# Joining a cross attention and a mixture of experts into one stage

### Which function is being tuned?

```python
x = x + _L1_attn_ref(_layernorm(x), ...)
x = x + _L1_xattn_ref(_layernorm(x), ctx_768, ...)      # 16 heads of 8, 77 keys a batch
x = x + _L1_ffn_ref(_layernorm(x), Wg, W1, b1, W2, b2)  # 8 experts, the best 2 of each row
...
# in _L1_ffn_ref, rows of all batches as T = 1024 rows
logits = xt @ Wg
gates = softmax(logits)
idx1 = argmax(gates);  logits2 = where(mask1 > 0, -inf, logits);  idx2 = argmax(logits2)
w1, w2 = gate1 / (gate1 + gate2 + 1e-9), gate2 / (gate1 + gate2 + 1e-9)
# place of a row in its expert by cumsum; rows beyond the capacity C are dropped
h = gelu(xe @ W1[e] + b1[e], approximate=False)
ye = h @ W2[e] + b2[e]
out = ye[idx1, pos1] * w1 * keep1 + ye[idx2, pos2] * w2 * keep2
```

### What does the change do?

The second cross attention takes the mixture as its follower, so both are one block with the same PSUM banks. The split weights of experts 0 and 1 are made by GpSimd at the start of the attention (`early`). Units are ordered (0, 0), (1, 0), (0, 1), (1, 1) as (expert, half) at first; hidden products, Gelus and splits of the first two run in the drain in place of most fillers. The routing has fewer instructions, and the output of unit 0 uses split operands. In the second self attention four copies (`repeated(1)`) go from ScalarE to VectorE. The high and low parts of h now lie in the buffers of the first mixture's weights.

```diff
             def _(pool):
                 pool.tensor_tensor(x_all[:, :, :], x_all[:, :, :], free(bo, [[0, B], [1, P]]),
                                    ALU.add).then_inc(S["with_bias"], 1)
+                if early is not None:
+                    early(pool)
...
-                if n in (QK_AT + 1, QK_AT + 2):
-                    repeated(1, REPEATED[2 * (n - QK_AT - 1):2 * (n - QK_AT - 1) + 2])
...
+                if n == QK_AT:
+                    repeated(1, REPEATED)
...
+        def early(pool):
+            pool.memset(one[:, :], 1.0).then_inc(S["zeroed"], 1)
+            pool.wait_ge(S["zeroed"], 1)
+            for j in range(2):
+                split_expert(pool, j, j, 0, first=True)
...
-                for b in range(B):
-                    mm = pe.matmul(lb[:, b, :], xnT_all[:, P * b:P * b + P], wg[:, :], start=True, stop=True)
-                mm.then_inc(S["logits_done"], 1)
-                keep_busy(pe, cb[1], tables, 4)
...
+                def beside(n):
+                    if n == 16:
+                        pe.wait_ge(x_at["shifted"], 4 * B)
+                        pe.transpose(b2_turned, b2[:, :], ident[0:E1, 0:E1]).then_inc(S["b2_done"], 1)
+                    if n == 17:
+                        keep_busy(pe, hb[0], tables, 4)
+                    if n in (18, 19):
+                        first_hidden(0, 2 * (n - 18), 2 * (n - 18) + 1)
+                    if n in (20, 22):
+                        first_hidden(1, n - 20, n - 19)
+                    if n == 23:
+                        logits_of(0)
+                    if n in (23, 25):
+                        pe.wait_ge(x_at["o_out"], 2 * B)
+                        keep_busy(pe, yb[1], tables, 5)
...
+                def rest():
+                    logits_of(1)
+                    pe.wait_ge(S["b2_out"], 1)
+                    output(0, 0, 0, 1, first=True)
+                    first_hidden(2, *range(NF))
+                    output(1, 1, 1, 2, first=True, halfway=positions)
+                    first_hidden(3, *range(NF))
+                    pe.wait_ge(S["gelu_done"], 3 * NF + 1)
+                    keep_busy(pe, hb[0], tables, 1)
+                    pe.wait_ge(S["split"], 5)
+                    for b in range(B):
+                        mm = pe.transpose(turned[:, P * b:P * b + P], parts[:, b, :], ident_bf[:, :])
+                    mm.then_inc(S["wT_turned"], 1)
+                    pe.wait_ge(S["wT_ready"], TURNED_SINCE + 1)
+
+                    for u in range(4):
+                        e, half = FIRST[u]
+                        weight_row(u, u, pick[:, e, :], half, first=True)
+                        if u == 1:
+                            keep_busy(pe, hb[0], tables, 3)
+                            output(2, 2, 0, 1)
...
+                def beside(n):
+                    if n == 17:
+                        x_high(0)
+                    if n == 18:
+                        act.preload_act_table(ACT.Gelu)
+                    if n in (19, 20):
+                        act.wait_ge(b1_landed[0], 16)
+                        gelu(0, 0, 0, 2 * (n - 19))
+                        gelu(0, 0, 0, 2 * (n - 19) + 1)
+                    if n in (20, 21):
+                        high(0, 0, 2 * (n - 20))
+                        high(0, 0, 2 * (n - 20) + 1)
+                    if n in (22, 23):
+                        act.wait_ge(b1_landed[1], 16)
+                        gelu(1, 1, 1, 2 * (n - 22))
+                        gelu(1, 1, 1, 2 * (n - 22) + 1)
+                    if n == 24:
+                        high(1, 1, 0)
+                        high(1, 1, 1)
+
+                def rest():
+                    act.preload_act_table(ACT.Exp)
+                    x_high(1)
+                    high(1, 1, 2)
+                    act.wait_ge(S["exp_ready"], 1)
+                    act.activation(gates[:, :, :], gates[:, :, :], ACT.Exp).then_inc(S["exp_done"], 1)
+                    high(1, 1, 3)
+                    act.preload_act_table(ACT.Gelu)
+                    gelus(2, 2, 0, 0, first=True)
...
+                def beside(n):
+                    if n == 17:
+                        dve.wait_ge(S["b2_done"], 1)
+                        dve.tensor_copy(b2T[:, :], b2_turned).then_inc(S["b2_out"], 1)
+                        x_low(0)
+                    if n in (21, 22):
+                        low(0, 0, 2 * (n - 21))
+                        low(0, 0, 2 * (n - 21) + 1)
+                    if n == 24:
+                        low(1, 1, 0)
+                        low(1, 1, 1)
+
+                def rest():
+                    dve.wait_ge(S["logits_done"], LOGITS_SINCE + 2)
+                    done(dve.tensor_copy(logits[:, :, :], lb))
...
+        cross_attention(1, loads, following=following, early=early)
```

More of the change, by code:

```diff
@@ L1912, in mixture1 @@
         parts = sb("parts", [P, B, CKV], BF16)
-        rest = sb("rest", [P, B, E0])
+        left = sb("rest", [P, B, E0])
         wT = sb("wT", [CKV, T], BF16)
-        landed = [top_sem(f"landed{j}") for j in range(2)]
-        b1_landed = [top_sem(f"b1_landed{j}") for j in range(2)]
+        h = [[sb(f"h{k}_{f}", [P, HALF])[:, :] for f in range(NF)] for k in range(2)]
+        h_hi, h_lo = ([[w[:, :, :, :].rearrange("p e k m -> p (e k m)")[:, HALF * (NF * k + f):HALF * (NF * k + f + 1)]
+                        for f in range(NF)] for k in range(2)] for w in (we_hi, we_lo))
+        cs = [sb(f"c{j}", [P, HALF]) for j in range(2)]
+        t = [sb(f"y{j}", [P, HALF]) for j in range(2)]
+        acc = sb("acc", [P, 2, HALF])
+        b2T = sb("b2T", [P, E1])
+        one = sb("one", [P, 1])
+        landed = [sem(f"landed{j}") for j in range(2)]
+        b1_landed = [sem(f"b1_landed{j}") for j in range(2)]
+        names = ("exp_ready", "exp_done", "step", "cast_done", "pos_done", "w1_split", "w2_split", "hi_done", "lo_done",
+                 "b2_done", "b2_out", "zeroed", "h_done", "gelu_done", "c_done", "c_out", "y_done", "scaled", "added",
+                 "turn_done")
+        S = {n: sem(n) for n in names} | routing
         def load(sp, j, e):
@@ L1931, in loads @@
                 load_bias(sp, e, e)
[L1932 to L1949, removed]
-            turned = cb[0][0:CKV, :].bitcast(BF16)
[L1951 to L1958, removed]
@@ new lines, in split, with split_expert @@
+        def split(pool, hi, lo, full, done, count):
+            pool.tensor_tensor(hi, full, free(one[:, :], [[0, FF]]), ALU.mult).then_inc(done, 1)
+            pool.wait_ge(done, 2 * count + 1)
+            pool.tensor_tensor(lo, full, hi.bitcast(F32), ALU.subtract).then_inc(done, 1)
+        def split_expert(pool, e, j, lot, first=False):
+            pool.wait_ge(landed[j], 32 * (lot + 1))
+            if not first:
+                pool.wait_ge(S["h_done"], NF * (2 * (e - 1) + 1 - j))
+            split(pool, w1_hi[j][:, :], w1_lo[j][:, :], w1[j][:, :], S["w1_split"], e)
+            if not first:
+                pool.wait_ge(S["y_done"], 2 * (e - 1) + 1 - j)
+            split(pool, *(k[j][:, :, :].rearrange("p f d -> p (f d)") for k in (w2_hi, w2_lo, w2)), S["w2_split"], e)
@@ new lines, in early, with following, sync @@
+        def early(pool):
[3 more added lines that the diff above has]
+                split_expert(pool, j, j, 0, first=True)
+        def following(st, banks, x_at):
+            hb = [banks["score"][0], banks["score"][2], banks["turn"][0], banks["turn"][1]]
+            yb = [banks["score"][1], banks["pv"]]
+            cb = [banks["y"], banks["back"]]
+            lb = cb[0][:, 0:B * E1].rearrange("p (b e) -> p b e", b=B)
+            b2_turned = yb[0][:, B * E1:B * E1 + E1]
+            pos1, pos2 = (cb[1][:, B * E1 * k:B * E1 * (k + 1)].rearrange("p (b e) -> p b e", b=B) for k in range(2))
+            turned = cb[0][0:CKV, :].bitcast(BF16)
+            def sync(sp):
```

Exercise directions → Check each line of the listing above. Copy it if it holds the string "True".

Exercise solution →
+                split_expert(pool, j, j, 0, first=True)
-                    mm = pe.matmul(lb[:, b, :], xnT_all[:, P * b:P * b + P], wg[:, :], start=True, stop=True)
+                    output(0, 0, 0, 1, first=True)
+                    output(1, 1, 1, 2, first=True, halfway=positions)
+                        weight_row(u, u, pick[:, e, :], half, first=True)
+                    gelus(2, 2, 0, 0, first=True)
+                split_expert(pool, j, j, 0, first=True)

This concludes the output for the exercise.